关键词 > Python代写

Big Data Analytics using Spark

发布时间:2021-10-06

Hello, dear friend, you can consult us at any time if you have any questions, add WeChat: daixieit


Big Data Analytics using Spark

Course Overview


Welcome to Big Data Analytics using Spark! This course teaches you how to perform statistical analysis of very large datasets that do not fit on a single computer. You will learn some of the most popular tools for performing this type of analysis: apache spark, XGBoost and TensorFlow. You will learn how to use these tools through Jupyter Notebooks and experience the power of combining narrative, code and graphics to create convincing analytical documents.


Instructor

Yoav Freund, Professor of Electrical and Computer Engineering, UC San Diego


Teaching Assistants

Litao Qiao, Graduate Student, CSE, UC San Diego


Prerequisites

The most important prerequisites for this course are:

● The ability to program in Python and to use Jupyter notebooks. This can be obtained by taking the course DSE 200x, Python for Data Science.

● Probability and statistics. This can be obtained by taking the course DSE 210X, Probability and Statistics using Python.

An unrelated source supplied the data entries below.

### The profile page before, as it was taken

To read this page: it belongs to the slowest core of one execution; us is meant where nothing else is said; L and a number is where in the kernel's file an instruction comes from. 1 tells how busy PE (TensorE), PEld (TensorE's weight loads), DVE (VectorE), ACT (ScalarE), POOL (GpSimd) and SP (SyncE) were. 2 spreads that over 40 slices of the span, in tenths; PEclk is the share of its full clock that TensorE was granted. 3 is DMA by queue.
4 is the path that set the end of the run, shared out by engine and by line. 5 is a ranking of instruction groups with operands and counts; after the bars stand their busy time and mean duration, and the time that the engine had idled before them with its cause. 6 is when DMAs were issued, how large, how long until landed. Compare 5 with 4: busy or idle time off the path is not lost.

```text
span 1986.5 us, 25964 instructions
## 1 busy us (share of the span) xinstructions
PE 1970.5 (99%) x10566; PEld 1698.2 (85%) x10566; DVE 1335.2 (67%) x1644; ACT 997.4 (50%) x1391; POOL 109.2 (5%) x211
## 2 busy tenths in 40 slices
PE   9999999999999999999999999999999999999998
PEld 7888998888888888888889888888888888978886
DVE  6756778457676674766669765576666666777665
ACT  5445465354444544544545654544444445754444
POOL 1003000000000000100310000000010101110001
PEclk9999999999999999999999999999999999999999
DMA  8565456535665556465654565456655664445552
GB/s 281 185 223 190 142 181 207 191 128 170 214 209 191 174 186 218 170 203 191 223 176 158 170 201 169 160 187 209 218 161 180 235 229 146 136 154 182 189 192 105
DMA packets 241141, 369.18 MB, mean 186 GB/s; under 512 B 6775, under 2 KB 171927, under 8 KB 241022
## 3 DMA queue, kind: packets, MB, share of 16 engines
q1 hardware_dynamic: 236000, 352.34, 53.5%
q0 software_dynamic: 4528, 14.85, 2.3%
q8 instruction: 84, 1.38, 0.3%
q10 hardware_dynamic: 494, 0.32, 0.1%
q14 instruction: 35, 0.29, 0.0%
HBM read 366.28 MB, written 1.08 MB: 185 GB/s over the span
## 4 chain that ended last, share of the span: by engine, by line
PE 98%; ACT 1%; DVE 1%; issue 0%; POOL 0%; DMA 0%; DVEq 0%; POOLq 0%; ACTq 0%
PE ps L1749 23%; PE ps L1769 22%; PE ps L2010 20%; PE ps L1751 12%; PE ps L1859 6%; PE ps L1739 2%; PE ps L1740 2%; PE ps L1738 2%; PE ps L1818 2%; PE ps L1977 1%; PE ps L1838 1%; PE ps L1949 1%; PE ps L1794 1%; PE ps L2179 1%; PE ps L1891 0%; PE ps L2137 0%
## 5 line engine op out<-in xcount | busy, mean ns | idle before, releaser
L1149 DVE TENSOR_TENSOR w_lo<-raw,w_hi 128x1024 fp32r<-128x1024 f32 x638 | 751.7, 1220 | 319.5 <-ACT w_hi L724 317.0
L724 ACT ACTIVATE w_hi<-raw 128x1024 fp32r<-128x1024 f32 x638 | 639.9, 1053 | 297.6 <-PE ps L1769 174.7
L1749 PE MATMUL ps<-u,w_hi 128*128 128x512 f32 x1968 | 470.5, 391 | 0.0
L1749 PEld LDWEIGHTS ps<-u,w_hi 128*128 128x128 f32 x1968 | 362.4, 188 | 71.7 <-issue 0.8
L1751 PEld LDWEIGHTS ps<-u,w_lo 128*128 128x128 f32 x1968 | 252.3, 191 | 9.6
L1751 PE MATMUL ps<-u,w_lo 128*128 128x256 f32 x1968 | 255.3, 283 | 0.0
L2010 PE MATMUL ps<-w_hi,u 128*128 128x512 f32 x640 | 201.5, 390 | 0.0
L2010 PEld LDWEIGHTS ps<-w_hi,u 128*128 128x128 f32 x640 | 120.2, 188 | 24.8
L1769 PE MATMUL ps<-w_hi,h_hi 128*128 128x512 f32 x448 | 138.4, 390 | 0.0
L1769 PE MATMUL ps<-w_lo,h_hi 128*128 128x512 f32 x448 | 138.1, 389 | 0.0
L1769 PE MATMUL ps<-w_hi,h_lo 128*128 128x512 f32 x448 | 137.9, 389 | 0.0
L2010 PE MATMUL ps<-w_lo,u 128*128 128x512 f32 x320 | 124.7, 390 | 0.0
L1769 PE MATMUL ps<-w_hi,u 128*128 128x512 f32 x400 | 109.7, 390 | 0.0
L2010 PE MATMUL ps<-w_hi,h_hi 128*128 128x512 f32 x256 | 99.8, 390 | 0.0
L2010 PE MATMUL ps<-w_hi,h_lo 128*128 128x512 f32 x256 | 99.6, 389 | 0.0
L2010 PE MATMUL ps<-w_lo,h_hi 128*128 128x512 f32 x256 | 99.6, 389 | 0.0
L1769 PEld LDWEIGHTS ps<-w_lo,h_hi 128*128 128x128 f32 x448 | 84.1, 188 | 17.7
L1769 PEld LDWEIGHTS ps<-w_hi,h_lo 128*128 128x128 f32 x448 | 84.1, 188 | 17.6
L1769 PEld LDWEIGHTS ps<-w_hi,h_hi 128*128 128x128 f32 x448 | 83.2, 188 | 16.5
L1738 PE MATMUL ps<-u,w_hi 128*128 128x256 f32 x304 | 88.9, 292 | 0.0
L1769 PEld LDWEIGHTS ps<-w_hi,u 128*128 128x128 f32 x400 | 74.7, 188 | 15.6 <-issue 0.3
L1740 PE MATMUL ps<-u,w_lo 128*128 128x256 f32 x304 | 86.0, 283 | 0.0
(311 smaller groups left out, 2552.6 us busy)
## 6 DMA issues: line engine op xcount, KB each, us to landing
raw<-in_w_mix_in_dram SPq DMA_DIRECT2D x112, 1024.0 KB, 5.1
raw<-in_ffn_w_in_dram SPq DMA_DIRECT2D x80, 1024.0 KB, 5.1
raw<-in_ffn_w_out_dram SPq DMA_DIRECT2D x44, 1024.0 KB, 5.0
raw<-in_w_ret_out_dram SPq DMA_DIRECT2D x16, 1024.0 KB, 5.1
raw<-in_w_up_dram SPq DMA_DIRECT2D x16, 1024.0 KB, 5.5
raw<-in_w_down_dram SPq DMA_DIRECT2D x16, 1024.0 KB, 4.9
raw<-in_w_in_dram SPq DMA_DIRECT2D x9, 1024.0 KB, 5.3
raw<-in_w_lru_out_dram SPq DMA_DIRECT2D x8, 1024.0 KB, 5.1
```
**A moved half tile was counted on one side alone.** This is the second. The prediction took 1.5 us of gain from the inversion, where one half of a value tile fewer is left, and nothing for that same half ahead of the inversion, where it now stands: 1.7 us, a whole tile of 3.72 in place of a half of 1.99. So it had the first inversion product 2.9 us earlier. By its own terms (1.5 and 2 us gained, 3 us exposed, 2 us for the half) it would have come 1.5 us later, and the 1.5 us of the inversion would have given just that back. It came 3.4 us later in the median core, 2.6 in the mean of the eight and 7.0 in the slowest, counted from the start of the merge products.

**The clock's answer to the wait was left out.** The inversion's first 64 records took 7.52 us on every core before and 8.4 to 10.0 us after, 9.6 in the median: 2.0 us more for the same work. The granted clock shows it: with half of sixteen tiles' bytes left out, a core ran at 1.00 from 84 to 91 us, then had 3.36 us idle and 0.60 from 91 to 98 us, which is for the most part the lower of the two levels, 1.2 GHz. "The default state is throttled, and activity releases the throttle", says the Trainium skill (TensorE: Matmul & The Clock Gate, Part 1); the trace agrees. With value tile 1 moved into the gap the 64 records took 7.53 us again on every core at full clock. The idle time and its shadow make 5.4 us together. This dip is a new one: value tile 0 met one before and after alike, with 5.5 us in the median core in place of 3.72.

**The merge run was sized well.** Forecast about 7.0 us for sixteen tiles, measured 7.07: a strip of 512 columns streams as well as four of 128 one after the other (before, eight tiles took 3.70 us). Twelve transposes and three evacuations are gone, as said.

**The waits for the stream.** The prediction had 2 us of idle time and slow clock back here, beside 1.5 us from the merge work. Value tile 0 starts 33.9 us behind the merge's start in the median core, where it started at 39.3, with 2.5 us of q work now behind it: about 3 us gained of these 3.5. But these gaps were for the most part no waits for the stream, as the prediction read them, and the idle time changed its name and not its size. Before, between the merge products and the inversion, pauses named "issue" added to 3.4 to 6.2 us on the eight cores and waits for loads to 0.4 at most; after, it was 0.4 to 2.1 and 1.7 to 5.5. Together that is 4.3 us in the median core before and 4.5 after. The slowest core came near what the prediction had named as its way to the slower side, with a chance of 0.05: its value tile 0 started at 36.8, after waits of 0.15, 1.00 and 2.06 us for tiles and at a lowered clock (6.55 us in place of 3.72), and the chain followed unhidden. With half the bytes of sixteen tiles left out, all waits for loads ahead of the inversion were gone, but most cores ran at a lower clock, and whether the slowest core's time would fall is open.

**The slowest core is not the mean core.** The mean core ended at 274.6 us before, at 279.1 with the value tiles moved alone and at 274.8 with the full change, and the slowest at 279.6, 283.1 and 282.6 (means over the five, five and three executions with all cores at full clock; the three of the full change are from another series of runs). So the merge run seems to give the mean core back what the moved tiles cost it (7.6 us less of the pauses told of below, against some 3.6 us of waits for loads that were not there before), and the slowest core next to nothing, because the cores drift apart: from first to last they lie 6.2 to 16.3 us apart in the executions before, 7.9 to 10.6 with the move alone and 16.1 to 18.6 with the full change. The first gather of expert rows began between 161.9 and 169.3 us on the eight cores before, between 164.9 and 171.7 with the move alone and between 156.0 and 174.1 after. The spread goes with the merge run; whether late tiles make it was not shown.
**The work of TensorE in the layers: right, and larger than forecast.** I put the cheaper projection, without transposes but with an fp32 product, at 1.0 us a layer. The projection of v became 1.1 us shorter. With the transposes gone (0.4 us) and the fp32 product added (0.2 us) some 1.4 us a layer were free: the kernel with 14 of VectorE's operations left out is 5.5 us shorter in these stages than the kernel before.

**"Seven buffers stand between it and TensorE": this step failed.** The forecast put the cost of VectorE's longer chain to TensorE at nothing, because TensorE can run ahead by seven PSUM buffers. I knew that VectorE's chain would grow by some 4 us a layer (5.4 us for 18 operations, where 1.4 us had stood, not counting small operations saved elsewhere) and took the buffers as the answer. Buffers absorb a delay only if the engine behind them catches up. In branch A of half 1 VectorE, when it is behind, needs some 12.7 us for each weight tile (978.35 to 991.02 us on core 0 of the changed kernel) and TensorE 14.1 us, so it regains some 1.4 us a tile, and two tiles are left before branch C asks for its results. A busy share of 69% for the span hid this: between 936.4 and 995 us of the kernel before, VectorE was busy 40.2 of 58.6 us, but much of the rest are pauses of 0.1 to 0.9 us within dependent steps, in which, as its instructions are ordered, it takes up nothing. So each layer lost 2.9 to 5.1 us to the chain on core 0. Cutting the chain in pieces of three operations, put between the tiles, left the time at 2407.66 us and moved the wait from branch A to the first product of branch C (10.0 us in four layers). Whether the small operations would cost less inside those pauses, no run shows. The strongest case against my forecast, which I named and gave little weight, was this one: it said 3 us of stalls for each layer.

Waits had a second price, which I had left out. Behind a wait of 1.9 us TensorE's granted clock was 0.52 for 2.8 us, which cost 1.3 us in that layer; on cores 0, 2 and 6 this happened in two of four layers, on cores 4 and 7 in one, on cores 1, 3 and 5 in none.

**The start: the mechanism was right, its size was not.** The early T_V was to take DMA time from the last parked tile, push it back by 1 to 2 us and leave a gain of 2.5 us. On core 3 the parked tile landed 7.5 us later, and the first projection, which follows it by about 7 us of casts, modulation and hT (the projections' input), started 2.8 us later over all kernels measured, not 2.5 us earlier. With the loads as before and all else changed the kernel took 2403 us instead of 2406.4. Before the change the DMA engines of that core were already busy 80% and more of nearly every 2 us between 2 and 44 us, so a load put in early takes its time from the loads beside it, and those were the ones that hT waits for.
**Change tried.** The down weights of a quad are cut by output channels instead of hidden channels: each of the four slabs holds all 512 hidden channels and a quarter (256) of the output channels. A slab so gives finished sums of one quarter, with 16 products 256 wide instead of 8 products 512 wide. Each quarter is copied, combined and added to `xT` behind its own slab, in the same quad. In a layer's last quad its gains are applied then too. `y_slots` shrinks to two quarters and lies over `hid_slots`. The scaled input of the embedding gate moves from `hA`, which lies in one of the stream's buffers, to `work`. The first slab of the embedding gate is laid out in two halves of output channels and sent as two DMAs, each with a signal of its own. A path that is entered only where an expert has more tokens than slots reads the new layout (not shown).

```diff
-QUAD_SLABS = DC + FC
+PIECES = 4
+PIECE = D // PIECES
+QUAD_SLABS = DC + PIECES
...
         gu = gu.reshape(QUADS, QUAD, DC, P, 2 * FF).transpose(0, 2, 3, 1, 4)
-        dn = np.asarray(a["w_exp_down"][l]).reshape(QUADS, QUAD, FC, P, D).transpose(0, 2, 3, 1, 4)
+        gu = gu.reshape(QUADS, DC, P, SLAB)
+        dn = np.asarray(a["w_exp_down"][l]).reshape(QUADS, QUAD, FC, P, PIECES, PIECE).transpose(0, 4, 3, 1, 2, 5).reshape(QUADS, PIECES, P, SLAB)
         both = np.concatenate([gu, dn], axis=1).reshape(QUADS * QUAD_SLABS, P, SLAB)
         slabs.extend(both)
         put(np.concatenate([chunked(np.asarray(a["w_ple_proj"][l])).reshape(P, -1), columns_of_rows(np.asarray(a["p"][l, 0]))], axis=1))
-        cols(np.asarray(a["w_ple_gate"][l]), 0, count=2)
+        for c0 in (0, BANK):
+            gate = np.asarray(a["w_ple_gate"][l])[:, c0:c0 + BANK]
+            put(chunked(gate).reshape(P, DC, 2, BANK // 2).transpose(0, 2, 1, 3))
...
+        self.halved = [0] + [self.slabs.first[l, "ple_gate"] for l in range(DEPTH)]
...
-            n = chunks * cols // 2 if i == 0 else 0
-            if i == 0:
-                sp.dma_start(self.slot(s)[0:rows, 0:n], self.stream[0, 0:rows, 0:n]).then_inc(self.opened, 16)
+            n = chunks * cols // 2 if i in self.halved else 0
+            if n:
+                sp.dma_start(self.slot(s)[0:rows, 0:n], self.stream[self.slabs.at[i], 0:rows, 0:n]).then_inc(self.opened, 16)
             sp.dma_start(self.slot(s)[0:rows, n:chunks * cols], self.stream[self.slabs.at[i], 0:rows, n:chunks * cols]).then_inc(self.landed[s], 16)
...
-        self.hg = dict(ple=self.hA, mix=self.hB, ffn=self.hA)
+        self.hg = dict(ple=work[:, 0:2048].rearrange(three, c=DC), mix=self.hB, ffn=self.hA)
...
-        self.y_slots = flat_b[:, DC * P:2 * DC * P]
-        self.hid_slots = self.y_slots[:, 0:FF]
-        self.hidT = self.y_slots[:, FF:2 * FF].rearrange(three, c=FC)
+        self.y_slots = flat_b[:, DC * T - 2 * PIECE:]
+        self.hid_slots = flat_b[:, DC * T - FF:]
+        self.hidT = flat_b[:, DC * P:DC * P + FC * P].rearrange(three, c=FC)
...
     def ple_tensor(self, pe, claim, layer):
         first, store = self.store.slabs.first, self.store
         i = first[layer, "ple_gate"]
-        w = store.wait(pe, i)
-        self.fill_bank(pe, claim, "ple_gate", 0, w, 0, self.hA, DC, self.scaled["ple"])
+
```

● Machine Learning: This can be obtained by taking the course DSE 220X, Machine learning Fundamentals.


Learning objectives

This course has two main goals: The first is an introduction to using large scale data analysis frameworks (Spark, XGBoost and TensorFlow). This includes the underlying computer architecture and the programming abstractions. The second is to combine methods from statistics and machine learning to perform large scale analysis, identify statistically significant pattern and visualize statistical summaries.


Course Outline

This is a ten-week course.


Topics

● Memory Hierarchy, latency vs. throughput.

● Spark Basics

● Dataframes and SQL

● PCA and weather analysis

● K-means and intrinsic dimensions

● Decision trees, boosting, and random forests

● Neural Networks and TensorFlow


Python notebooks

Jupyter notebooks are the foundation of this course. Most of the videos are overviews of a notebook. It is recommended that you follow along in the notebook while observing the video. The notebooks contain explanations, code and figures, as well as interactive widgets and pointers to additional material. It is recommended that questions to the forum refer to locations in the notebooks.


Discussion forums

Discussion forums provide an opportunity for learners to discuss course materials with each other and with course staff.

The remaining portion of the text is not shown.